> Work instructions
Scan the entries for the word "kernels" and return every line that has it.

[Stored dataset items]
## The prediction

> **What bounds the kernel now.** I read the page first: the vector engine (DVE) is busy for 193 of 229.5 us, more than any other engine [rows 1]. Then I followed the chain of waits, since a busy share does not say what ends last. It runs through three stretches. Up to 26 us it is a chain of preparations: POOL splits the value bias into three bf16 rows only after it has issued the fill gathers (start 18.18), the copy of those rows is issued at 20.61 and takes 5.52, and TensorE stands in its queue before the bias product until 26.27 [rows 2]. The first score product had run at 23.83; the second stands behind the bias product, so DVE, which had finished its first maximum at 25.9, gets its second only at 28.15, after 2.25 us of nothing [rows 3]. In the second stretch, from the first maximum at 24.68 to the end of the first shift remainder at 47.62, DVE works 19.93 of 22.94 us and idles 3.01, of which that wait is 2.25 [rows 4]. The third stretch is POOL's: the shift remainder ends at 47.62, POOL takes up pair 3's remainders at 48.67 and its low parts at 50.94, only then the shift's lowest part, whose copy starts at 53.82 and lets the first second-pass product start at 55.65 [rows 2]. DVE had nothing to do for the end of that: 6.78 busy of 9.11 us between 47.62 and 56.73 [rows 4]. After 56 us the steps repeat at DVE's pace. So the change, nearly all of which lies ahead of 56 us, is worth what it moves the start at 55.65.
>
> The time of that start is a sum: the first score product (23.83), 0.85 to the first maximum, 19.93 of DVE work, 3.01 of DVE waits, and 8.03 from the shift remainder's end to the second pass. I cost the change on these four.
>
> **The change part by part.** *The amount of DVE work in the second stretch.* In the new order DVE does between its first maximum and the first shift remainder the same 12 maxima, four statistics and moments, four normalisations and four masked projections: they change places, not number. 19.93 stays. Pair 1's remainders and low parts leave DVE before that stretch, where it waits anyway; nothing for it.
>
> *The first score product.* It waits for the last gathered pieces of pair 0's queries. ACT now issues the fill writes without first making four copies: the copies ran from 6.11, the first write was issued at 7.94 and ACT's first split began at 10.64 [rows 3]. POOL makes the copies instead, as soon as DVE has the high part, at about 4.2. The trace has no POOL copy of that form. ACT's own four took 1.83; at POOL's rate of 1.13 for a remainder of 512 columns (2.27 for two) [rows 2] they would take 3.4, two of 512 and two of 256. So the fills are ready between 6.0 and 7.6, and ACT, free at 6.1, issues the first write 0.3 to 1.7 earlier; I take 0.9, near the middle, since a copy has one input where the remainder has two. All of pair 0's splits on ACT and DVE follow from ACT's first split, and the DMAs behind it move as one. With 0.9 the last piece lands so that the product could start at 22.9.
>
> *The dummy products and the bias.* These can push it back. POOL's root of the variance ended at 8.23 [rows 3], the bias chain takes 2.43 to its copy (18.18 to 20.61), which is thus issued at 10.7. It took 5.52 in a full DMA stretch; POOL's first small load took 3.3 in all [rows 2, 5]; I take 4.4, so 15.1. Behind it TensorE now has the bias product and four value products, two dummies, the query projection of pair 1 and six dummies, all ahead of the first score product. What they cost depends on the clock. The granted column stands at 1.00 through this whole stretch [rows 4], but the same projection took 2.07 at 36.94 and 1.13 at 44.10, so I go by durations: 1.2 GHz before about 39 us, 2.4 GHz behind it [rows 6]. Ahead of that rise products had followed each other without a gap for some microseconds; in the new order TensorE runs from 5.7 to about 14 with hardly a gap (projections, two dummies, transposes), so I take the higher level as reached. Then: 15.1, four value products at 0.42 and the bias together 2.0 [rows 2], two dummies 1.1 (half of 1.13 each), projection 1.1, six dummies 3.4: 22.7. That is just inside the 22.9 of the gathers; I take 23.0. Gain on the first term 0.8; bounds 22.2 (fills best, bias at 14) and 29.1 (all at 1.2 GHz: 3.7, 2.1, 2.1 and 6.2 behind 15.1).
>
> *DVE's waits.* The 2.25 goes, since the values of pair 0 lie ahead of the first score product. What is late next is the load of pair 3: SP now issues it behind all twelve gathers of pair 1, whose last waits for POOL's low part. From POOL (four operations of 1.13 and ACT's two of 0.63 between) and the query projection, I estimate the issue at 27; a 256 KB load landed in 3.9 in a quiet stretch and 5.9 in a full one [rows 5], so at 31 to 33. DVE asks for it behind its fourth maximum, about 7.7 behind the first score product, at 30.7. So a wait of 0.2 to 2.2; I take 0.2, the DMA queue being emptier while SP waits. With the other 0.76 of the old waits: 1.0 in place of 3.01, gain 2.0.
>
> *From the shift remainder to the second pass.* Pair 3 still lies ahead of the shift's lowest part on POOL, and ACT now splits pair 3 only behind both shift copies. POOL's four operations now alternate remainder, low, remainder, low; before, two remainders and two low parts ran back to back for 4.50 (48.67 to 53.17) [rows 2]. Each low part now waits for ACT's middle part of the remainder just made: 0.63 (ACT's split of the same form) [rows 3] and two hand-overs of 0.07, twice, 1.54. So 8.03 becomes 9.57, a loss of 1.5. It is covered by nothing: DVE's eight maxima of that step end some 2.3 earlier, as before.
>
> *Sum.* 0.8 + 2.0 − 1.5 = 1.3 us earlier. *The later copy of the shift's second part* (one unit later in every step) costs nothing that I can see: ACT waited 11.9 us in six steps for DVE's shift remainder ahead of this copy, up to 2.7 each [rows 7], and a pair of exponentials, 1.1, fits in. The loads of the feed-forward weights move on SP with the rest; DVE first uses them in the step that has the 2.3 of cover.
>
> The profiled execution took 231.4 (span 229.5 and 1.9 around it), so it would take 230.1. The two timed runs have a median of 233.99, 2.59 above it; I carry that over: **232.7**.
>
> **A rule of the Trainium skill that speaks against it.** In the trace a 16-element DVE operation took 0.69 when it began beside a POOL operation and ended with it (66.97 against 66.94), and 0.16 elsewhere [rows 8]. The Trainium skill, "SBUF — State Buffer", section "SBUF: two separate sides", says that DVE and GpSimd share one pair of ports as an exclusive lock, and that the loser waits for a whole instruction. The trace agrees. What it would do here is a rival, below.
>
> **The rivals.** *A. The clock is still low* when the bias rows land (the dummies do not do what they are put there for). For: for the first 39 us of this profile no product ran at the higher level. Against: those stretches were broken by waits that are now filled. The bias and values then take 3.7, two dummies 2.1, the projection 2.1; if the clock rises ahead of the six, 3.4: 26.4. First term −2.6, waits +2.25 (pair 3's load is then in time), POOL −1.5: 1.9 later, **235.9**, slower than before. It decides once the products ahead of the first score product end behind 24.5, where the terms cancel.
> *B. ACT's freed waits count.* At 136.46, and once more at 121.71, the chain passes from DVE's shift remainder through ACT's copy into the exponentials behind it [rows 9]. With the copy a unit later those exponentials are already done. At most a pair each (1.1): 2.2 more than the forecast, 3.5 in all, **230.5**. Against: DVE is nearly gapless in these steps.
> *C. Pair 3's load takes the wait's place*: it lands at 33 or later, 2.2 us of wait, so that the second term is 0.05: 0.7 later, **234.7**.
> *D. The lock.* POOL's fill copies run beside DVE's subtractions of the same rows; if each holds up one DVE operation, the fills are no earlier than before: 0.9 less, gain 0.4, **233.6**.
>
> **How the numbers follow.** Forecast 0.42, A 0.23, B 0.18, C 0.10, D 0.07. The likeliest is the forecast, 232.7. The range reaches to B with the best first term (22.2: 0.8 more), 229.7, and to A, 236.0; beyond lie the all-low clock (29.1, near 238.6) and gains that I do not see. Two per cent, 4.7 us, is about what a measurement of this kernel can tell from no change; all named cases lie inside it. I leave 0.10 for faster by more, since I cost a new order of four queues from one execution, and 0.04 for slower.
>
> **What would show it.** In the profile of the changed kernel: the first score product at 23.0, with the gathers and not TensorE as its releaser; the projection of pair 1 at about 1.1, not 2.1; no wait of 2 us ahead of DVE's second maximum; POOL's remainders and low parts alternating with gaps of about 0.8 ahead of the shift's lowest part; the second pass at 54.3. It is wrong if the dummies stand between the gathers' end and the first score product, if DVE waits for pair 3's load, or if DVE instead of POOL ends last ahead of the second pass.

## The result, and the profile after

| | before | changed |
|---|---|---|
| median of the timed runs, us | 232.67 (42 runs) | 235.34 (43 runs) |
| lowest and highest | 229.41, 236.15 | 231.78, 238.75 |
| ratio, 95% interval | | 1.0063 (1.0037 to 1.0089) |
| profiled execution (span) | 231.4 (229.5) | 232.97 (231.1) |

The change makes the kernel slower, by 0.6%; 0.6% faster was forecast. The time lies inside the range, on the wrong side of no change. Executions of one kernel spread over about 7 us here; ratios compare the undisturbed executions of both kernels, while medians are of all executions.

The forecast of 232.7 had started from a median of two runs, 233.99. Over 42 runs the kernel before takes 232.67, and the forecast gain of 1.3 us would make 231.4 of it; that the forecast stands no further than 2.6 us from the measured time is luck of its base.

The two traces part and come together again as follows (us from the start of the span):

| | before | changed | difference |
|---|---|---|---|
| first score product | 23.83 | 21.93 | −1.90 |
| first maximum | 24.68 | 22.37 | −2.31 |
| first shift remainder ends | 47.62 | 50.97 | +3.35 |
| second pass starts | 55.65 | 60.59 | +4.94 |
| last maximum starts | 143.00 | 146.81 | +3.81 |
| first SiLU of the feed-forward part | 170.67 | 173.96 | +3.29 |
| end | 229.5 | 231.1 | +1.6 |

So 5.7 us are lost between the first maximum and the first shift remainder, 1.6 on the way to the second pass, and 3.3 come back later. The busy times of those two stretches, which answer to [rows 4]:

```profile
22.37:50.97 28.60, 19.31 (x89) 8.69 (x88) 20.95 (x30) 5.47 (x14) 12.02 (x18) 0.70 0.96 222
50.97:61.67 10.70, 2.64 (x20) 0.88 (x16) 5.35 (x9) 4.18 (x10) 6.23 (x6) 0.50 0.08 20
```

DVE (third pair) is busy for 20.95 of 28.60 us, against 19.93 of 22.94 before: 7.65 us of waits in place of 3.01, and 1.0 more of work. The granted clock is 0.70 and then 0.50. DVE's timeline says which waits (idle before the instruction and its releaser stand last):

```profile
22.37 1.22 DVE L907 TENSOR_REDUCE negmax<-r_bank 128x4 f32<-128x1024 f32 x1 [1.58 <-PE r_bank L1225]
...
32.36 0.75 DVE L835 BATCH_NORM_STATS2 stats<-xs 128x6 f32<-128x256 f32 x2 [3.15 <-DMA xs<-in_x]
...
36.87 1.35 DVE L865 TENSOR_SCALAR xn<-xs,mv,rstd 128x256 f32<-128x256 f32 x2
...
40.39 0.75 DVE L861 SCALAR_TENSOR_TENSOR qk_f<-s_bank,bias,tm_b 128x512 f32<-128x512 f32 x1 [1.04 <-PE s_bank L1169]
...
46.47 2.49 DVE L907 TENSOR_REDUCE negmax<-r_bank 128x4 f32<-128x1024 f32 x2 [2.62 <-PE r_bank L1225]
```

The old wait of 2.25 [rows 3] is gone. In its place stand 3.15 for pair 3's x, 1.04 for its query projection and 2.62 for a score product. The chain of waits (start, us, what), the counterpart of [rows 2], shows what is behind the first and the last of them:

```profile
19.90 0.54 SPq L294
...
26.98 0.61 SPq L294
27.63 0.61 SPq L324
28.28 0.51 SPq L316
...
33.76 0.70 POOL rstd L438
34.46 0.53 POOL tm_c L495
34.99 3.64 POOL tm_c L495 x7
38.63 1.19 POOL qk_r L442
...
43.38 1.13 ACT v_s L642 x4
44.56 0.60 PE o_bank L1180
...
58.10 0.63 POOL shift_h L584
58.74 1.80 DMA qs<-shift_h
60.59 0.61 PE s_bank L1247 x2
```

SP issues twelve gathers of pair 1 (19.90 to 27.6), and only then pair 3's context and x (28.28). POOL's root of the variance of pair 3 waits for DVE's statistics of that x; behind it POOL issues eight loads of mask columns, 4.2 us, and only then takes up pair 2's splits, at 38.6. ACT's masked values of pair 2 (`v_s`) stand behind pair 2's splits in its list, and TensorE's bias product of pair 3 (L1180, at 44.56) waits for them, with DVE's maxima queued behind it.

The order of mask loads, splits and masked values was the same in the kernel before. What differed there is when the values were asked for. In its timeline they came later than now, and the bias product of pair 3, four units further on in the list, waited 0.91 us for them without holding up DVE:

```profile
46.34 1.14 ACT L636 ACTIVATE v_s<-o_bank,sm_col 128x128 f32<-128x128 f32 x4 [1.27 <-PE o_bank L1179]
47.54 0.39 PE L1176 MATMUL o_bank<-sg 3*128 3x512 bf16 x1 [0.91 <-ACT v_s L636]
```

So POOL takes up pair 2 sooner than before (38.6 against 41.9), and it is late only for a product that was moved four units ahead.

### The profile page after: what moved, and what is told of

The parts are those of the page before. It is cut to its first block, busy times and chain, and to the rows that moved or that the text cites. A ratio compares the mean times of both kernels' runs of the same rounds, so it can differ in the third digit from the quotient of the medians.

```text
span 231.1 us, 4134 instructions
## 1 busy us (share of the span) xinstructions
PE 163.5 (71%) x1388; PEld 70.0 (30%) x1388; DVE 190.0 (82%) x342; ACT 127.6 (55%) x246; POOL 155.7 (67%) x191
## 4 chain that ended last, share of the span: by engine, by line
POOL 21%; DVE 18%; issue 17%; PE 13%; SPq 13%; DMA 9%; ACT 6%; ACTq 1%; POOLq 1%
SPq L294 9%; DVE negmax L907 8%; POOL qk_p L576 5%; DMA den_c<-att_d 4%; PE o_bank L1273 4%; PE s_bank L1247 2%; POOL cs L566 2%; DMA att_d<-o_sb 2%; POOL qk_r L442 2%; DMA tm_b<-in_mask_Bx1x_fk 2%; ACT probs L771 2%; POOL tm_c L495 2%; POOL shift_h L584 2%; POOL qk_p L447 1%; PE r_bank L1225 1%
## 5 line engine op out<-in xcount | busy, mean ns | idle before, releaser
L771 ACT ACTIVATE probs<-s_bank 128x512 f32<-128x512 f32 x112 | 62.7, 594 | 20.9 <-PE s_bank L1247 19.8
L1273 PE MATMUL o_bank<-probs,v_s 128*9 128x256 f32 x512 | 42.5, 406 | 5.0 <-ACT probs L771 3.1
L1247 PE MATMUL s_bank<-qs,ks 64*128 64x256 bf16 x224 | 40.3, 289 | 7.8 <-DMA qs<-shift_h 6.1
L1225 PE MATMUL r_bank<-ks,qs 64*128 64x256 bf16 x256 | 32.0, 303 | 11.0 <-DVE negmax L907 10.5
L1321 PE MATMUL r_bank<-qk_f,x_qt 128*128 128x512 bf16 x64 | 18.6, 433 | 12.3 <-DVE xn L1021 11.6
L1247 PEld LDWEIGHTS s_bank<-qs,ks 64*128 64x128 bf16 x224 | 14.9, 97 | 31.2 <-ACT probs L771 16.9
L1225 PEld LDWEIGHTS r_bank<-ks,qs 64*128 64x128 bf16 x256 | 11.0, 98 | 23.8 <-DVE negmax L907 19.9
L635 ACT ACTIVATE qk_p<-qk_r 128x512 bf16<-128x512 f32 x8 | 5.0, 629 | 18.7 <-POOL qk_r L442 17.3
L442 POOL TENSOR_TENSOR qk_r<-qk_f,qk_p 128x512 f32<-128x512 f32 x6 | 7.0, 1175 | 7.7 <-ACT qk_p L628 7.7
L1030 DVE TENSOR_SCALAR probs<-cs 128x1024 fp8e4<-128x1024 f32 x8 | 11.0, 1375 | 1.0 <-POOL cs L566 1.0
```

> Finished task
The change makes the kernel slower, by 0.6%; 0.6% faster was forecast. The time lies inside the range, on the wrong side of no change. Executions of one kernel spread over about 7 us here; ratios compare the undisturbed executions of both kernels, while medians are of all executions.
The parts are those of the page before. It is cut to its first block, busy times and chain, and to the rows that moved or that the text cites. A ratio compares the mean times of both kernels' runs of the same rounds, so it can differ in the third digit from the quotient of the medians.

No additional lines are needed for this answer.